Leah Johnston — who grew up in Truro, N.S. — won a $35,000 grant from Bell Media’s bravoFACT on Sunday in Halifax. The grant will go towards the making of her newest short film, a commentary on Alzheimer’s disease.
BravoFACT, a foundation dedicated to supporting Canadian shorts, partnered with Women in Filmmaking and Television Atlantic (WIFT-AT) to launch a pitch contest at WIFT-AT’s annual Women Making Waves conference held on Sunday. The five finalists for the grant pitched their short films to a panel of four industry professionals on Saturday.
While working in Los Angeles, Johnston wrote a sprawling 35 page epic that she says wasn’t possible to make into a short film. That was the first draft of “Ingrid and the Black Hole,” which is about two children imagining the possibilities of time travel.
It wasn’t until she moved back to Truro as a part time caretaker for her grandmother — who was diagnosed with Alzheimer’s — that the concept began to fall into place. “Ingrid and the Black Hole” is a tale of children and time travel, but is also a commentary on the disease.
While caring for her grandmother, Johnston watched Alzheimer’s at work from a sobering front row seat. “Suddenly I knew how to tell the story and have the same themes, but tell it in a shorter and engaging way,” she said.
As a young girl, Johnston realized her love for film and theatre. She was cast in Neptune Theatre productions, and went on to complete a BFA in acting at New York University. However, waiting around for auditions and potential gigs proved to be unfulfilling.
Johnston moved to Los Angeles after seven years in New York and took an interest in photography. “Acting is a very collaborative process,” said Johnston, “and you can’t really be creative on your own.”
Through shooting conceptual pieces, Johnston flexed her creative muscles and began gaining a small online following. But photography wasn’t enough — she wanted to make her pictures move.

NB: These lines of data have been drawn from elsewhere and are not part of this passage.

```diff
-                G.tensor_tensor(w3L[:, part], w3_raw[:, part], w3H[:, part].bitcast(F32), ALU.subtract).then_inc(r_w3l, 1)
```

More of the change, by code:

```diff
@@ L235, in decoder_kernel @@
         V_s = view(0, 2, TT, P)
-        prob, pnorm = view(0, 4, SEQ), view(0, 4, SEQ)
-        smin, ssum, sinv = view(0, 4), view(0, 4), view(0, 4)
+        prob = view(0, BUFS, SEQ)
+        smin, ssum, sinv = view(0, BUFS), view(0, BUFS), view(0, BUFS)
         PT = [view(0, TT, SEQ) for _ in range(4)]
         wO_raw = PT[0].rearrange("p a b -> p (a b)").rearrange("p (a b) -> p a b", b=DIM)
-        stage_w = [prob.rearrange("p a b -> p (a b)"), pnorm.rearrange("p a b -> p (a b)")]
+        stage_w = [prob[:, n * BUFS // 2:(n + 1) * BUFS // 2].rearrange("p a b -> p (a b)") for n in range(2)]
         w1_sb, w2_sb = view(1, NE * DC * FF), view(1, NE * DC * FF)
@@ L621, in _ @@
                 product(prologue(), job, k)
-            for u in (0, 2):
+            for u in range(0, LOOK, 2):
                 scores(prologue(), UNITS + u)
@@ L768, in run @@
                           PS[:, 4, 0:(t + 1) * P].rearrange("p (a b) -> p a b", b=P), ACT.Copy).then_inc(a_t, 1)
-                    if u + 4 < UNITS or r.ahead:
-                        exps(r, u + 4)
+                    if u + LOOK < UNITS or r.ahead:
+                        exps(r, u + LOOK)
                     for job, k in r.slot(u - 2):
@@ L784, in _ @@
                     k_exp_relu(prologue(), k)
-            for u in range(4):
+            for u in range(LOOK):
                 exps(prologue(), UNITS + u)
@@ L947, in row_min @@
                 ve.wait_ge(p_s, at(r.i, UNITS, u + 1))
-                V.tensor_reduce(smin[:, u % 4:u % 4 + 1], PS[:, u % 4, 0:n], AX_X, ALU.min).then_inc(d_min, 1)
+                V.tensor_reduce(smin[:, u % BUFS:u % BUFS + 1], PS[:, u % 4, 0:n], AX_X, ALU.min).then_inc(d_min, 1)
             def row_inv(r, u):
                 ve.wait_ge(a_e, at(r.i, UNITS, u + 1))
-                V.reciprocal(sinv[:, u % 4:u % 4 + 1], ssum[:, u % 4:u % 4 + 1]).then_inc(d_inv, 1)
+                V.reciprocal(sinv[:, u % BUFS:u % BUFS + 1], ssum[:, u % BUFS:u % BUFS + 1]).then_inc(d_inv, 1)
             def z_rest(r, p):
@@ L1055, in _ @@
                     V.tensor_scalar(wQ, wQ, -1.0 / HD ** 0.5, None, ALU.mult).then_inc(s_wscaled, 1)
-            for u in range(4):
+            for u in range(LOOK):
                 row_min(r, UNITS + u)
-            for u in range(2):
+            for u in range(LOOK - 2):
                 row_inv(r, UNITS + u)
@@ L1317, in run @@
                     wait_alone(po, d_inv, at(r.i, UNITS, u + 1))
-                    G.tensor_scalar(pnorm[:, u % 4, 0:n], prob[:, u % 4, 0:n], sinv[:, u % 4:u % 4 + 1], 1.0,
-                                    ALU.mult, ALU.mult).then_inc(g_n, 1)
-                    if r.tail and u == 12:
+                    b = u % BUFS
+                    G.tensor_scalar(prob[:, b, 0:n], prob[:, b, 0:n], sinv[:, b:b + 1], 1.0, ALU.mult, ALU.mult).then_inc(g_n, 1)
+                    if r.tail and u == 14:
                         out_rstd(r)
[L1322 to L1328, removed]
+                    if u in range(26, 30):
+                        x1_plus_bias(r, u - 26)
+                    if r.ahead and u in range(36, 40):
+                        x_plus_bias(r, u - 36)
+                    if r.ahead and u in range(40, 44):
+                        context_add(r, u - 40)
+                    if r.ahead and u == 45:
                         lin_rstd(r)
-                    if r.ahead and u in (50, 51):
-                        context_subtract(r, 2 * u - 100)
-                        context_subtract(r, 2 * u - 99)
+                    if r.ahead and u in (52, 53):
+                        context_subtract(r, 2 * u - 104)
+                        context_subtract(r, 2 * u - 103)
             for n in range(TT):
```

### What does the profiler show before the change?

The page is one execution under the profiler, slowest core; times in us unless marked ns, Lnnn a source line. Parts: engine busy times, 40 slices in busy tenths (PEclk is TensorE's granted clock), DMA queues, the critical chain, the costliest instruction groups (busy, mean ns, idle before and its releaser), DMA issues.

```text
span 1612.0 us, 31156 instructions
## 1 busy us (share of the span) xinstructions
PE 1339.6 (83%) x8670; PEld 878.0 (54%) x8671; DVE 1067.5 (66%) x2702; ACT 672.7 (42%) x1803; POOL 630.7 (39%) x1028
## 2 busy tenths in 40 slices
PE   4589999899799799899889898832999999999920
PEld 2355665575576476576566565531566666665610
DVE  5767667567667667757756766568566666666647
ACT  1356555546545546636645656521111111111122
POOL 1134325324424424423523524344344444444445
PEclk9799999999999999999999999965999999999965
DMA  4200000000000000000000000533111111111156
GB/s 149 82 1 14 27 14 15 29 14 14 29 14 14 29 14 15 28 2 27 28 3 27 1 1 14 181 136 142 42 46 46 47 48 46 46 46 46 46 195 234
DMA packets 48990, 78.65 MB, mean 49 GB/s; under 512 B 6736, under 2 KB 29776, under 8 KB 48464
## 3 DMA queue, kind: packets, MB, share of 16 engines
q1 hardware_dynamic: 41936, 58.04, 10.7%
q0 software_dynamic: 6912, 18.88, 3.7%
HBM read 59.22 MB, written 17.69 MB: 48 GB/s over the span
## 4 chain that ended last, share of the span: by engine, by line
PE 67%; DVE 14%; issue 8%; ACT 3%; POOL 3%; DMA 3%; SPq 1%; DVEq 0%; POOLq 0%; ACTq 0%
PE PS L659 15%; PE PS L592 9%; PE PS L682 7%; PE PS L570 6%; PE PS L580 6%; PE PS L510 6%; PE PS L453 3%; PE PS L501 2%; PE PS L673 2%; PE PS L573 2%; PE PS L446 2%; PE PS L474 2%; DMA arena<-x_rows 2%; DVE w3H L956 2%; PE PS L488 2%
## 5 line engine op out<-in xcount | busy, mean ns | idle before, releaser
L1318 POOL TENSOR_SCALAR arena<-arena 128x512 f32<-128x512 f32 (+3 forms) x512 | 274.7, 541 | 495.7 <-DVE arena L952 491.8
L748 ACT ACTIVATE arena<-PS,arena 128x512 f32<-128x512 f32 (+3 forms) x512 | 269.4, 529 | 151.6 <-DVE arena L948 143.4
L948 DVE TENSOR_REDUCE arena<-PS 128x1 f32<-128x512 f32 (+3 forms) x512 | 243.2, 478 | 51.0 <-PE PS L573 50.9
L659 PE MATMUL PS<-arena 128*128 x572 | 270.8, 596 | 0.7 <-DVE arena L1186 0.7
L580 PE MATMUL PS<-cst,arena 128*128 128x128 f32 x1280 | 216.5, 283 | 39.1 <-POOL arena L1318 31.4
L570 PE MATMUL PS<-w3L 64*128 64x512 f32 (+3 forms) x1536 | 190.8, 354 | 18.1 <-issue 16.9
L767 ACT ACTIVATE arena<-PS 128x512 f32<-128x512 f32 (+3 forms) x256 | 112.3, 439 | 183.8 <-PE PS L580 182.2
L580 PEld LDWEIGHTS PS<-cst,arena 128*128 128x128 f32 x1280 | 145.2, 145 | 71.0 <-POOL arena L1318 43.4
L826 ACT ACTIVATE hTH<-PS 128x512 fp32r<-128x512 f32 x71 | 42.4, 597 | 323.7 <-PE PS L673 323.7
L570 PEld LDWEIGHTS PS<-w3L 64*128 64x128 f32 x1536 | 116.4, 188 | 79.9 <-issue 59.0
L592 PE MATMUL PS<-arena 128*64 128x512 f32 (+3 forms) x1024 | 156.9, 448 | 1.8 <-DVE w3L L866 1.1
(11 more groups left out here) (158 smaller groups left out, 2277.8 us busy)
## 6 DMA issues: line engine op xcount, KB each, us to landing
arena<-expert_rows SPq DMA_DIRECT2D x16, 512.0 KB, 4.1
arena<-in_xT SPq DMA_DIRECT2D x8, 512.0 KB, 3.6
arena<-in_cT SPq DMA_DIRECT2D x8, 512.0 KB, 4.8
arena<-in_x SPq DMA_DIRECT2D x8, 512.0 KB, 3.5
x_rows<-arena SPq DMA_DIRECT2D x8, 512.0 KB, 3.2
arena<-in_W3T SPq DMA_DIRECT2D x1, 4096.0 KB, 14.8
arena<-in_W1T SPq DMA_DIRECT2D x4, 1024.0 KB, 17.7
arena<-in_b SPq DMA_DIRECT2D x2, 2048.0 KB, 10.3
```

That’s how Johnston found her calling as a director. “I love directing because I get to be in control,” Johnston said. “It’s a symphony of the arts.”
Hoping to combine her passions of acting and photography, Johnston wrote a script and shot her first short on a 5D camera in Los Angeles.
“I was ashamed of it for awhile,” Johnston said of the short, “Another Man,” that she both directed and starred in. It later won the Jury’s Choice and Audience Choice Awards for best short at the Parrsboro Film Festival.
The grant from bravoFACT will cover the budget for “Ingrid and the Black Hole,” and Johnston says it’s the biggest cash budget she has ever had for a production. She hopes the short, which will be shot in Nova Scotia, will make its premiere at next year’s Atlantic Film Festival.
“People here are really genuinely passionate about their work,” Johnston said of filmmaking in Atlantic Canada. While unsure about the future, Johnston dreams of drifting back and forth between Halifax and Los Angeles.